ベース・マネジメント・システムはマルチチャンネルの低域成分を扱います。

ベース・マネジメントの原理は、メイン・チャンネルとLFE(Low Frequency Effect)チャンネルの低域成分をメイン・システム・スピーカーや1台以上のサブウーファーに割り当てて再生されるようオーディオ信号の伝送先をコントロールします。

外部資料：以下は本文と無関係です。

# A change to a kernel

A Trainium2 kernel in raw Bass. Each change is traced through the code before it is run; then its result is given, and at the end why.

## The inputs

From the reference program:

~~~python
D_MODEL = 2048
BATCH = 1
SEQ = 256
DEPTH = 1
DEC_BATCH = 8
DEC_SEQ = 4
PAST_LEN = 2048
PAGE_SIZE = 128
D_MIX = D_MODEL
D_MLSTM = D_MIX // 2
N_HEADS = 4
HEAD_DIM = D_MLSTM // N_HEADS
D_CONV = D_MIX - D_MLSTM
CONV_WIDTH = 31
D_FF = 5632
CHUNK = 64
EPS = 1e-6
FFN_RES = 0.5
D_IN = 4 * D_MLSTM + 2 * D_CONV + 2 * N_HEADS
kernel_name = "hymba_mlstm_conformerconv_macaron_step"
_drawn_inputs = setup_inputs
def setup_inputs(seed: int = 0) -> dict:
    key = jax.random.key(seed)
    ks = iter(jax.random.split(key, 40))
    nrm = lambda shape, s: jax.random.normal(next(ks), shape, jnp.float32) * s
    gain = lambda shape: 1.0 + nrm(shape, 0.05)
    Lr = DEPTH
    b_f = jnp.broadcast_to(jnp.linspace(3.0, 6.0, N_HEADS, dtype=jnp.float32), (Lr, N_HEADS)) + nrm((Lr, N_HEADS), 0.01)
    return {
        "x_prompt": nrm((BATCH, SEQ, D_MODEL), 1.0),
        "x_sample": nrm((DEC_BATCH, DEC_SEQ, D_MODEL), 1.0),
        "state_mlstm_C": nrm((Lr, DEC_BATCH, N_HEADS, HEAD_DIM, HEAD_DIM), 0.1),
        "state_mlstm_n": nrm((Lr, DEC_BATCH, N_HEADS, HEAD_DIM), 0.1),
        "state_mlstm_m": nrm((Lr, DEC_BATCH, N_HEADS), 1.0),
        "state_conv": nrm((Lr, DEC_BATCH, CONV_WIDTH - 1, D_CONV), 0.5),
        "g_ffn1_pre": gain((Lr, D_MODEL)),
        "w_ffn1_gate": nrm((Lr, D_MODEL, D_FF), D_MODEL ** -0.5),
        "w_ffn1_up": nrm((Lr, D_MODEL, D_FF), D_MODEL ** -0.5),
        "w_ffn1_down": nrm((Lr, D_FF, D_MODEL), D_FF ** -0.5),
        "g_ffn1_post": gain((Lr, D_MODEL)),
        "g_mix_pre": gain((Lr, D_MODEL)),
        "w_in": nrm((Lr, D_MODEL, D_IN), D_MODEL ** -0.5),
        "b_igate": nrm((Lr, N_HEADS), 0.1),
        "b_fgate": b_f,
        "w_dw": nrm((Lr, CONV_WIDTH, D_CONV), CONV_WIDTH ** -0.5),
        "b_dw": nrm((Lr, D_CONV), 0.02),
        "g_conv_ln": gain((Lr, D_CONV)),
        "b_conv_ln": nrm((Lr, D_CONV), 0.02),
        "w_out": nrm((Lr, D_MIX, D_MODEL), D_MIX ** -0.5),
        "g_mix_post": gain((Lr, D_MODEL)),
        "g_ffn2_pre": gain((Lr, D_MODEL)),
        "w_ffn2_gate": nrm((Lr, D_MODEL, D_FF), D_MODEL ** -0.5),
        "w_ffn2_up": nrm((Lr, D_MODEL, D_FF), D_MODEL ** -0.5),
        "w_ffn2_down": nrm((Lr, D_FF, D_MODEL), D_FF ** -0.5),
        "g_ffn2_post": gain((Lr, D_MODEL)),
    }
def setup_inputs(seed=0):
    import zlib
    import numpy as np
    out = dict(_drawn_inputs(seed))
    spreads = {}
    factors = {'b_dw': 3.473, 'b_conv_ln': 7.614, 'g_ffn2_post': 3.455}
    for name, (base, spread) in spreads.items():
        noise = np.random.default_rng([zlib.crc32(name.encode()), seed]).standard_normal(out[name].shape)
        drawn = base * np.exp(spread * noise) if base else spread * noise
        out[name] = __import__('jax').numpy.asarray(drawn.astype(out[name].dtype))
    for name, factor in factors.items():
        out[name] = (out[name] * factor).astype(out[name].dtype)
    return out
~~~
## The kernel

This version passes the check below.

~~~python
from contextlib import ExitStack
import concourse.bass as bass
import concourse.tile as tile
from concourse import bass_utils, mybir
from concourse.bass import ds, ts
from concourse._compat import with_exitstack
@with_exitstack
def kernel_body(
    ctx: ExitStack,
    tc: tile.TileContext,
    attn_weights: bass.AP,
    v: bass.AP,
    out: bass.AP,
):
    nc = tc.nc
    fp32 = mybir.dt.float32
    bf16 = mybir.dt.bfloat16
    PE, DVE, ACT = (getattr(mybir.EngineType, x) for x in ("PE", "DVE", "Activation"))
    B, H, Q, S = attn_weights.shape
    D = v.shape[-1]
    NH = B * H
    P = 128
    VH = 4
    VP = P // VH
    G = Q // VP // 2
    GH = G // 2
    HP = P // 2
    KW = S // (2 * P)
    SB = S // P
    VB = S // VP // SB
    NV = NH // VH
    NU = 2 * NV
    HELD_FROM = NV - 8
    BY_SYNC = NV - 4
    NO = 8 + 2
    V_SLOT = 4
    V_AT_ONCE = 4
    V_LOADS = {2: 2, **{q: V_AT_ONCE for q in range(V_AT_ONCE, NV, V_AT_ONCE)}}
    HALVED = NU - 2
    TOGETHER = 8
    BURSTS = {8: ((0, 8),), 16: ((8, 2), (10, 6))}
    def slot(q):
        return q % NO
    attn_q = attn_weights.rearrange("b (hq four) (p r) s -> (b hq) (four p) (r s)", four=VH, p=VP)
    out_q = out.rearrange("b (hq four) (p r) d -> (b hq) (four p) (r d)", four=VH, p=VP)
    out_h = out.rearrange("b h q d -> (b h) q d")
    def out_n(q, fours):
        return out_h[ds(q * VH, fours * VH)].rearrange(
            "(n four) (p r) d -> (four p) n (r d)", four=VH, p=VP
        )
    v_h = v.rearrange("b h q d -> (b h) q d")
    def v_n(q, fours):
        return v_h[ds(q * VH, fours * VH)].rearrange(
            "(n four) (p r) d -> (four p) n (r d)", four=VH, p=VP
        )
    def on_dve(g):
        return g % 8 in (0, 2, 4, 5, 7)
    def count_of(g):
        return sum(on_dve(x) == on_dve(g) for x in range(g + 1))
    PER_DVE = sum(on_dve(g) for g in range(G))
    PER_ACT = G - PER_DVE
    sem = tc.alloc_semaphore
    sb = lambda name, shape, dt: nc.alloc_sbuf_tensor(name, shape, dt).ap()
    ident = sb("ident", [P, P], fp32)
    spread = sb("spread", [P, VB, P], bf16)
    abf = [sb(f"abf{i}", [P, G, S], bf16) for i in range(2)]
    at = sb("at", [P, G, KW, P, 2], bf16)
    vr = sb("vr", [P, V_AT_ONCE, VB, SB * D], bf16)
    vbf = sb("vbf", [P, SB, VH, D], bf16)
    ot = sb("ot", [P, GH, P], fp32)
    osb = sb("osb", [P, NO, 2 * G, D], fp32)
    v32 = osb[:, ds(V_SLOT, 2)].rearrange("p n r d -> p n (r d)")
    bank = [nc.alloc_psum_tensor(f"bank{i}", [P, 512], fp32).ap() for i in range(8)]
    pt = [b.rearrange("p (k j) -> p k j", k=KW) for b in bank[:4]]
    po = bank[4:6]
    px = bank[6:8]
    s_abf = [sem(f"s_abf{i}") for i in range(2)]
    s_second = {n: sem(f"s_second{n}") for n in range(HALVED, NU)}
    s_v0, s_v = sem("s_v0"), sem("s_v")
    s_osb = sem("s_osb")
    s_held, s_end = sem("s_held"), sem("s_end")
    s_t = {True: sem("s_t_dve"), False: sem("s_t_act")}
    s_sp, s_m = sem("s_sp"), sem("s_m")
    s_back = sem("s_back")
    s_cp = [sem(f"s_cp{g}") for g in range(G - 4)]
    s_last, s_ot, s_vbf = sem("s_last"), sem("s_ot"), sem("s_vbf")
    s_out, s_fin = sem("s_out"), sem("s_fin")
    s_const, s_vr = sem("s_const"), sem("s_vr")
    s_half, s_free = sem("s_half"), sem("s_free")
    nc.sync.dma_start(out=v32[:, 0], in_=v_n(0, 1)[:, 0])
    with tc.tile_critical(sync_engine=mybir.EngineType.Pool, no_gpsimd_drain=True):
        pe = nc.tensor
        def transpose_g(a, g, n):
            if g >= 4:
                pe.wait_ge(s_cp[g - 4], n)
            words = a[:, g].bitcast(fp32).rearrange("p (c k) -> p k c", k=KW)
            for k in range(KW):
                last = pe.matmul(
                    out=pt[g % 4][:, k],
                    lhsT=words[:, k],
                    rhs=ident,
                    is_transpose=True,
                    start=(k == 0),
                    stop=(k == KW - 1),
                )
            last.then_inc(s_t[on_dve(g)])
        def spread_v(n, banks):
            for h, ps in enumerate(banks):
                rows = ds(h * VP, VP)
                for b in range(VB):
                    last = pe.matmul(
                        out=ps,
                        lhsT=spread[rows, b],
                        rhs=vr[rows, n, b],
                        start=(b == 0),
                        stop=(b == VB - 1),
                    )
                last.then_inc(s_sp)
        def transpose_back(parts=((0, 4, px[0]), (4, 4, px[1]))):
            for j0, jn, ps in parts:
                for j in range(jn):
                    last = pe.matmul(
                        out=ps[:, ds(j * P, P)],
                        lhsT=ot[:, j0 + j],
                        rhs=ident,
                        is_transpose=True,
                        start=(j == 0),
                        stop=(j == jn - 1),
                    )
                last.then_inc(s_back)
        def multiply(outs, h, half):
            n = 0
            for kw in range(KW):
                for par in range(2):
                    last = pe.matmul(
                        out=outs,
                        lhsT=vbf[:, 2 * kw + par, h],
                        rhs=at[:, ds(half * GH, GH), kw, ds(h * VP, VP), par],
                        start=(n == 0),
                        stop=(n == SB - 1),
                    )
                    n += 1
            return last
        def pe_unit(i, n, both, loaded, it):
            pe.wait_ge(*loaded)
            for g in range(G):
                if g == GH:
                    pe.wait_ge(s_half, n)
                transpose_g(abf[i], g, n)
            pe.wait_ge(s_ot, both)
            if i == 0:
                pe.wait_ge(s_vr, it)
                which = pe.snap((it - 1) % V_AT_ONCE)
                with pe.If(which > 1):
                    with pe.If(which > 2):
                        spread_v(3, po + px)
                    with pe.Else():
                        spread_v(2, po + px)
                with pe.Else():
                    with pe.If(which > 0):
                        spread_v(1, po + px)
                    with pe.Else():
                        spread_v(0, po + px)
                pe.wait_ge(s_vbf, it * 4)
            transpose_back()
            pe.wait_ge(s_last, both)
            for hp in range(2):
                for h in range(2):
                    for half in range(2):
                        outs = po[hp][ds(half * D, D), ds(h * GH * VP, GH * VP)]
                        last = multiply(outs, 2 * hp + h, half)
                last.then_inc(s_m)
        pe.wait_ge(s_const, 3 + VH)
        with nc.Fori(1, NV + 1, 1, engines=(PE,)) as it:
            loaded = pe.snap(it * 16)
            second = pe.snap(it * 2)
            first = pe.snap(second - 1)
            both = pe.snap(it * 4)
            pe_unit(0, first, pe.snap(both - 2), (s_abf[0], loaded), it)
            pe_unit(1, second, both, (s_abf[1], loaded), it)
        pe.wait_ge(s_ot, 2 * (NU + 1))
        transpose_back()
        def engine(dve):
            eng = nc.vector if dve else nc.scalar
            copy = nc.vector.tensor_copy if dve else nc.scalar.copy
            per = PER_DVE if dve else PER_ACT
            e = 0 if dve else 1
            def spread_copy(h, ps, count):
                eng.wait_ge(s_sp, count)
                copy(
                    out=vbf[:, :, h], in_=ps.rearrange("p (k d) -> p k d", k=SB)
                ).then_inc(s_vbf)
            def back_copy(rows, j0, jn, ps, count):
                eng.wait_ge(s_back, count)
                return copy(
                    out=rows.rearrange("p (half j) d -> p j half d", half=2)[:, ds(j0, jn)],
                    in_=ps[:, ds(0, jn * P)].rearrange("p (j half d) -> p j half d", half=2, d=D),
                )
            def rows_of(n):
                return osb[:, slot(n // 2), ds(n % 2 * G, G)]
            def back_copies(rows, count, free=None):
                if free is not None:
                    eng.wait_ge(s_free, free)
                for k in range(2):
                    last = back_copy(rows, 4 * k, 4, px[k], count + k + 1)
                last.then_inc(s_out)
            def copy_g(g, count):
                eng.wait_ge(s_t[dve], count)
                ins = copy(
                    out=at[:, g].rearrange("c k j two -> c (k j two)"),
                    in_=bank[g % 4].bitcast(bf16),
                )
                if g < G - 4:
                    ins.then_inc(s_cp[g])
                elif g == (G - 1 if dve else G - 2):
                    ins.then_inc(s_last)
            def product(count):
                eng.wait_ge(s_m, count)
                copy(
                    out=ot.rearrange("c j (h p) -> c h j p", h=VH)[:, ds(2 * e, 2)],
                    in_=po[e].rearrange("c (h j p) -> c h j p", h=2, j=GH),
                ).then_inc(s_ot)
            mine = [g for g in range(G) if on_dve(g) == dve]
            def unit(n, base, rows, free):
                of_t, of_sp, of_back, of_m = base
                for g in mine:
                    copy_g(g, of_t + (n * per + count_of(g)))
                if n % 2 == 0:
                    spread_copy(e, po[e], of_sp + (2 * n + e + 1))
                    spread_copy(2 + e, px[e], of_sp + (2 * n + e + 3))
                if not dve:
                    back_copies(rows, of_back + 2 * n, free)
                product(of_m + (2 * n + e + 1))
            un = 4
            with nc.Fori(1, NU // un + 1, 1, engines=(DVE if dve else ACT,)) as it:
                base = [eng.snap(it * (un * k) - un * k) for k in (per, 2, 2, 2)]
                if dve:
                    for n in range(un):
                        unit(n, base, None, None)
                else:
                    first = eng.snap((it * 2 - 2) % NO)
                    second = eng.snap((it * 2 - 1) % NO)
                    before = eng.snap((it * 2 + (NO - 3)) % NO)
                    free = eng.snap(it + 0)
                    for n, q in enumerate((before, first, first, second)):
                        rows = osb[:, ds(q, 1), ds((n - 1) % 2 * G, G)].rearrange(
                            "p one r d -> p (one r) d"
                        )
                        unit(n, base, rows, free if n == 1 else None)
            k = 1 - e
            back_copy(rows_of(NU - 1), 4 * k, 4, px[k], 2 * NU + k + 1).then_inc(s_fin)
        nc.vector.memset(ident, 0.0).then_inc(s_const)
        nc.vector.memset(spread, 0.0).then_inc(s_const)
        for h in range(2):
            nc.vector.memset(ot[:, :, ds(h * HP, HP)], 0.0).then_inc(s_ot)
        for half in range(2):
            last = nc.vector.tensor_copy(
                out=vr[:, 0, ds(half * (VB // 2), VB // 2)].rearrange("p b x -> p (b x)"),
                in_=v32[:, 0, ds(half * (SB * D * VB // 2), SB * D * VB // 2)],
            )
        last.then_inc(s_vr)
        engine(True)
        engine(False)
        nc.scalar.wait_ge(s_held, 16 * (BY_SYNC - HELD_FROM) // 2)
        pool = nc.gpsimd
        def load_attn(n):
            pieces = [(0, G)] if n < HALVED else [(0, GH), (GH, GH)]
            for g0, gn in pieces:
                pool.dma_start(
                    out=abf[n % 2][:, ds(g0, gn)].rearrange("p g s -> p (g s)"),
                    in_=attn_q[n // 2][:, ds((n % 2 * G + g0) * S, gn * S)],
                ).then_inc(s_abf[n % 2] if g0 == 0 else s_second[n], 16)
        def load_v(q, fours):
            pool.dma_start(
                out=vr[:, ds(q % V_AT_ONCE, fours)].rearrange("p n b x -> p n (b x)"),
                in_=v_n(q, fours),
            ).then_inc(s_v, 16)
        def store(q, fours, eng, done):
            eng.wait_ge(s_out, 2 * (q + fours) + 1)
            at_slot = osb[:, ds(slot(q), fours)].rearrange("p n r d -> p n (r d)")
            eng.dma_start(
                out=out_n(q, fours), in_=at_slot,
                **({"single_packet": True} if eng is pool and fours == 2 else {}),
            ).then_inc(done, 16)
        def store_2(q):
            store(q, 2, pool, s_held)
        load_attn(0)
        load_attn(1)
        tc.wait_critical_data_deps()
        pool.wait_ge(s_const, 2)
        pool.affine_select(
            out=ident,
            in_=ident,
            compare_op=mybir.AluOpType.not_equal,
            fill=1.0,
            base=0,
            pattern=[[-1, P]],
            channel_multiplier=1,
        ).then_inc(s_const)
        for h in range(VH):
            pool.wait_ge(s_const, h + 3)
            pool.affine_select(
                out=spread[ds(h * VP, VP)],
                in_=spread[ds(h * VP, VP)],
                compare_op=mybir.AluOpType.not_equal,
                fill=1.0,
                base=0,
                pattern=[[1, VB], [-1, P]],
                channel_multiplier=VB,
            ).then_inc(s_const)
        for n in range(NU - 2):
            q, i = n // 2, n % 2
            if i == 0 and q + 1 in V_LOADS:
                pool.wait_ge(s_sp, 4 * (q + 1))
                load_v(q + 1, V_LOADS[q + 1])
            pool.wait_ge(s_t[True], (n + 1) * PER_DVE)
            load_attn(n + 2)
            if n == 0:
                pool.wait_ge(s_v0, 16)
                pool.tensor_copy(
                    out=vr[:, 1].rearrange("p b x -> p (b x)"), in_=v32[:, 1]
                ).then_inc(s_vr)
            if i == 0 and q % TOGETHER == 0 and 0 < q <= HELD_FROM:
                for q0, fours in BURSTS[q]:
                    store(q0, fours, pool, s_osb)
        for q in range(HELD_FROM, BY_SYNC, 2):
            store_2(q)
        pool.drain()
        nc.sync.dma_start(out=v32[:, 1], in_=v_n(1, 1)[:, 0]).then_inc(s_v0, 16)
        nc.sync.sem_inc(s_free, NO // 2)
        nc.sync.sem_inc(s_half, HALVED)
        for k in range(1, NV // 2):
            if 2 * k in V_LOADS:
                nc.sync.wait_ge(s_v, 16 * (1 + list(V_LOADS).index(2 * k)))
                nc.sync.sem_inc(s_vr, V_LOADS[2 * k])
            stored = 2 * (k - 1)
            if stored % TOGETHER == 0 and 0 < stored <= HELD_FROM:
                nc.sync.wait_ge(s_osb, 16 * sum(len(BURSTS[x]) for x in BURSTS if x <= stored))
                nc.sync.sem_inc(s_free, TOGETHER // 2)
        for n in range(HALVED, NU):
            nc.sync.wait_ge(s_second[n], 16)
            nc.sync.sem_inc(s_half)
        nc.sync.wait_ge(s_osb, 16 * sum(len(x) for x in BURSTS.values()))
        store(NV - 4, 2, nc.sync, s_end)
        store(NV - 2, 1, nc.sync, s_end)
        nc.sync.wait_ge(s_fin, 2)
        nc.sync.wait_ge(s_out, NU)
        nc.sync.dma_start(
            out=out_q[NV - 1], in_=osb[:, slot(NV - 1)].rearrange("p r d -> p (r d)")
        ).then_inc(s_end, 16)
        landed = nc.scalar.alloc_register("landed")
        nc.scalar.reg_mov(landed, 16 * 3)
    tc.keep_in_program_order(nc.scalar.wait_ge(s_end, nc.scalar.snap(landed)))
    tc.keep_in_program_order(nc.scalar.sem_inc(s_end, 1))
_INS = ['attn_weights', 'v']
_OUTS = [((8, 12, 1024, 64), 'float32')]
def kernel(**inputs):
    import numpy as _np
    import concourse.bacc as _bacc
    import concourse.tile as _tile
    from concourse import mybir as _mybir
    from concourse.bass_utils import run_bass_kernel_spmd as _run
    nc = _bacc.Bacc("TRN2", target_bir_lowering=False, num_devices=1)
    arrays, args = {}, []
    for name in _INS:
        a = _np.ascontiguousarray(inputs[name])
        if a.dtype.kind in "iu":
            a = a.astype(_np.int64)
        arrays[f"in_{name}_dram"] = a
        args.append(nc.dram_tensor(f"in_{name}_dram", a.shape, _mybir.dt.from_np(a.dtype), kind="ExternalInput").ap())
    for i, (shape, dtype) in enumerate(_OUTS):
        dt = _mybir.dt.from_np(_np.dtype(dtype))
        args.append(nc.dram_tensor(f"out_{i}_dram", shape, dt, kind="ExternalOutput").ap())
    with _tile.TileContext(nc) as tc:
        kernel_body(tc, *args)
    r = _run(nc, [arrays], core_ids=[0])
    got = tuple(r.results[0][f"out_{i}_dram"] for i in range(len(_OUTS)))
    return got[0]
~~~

ステレオ再生では、20 Hz〜20 kHzの信号を再生する必要があります。大型のマルチウェイ・モニタリング・システムは、このような広帯域を均等に再生します。マルチチャンネル・オーディオの場合、業務用のシステムも民生用のシステムも各チャンネルから20 Hz〜20 kHzのオーディオを再生可能にする必要があります。これを実現する為に、サブウーファーとクロスオーバーを連動させる必要があります。
 
ベース・マネジメント・システムは、アナログ電子回路またはソフトウェア・ベースのフィルタリングを用いて、メイン・チャンネルの低域成分を1台以上のサブウーファーにルーティングします。

LFE専用チャンネルは、LFEチャンネルとして使用されているサブウーファーからモニターすることも、他のメイン・チャンネルの低域に追加することもできます。 全チャンネルの全オーディオ帯域を正確にモニタリングできるようにすることが、ベース・マネジメント・システムの基本的なあるべき姿です。

以下に、ベース・マネジメントの特長を挙げます。

  • サブウーファーが、システムの周波数特性を可聴範囲の下限まで広げます。
  • 低域を再生しないときに、より高い最大音圧レベルを可能にします。
  • 適切なサブウーファー配置により低域再生を最適化し、モニター配置の自由度が高まります。
  • サブウーファーの出力は、モニターに合わせてレベルと位相が調整され、低域は19 Hzまで、クロスオーバー・ポイントを含めてフラットで正確な再生が可能となります。
  • 音源の種類に合わせて正確な再生が出来るように、LFEチャンネルの出力レベルをメイン・チャンネルに対して0または+10 dBのいずれかに切り替えることができます。
  • サブウーファーのバイパス機能を用いて、サブウーファーがモニタリング・システムに与える影響を確かめることができます。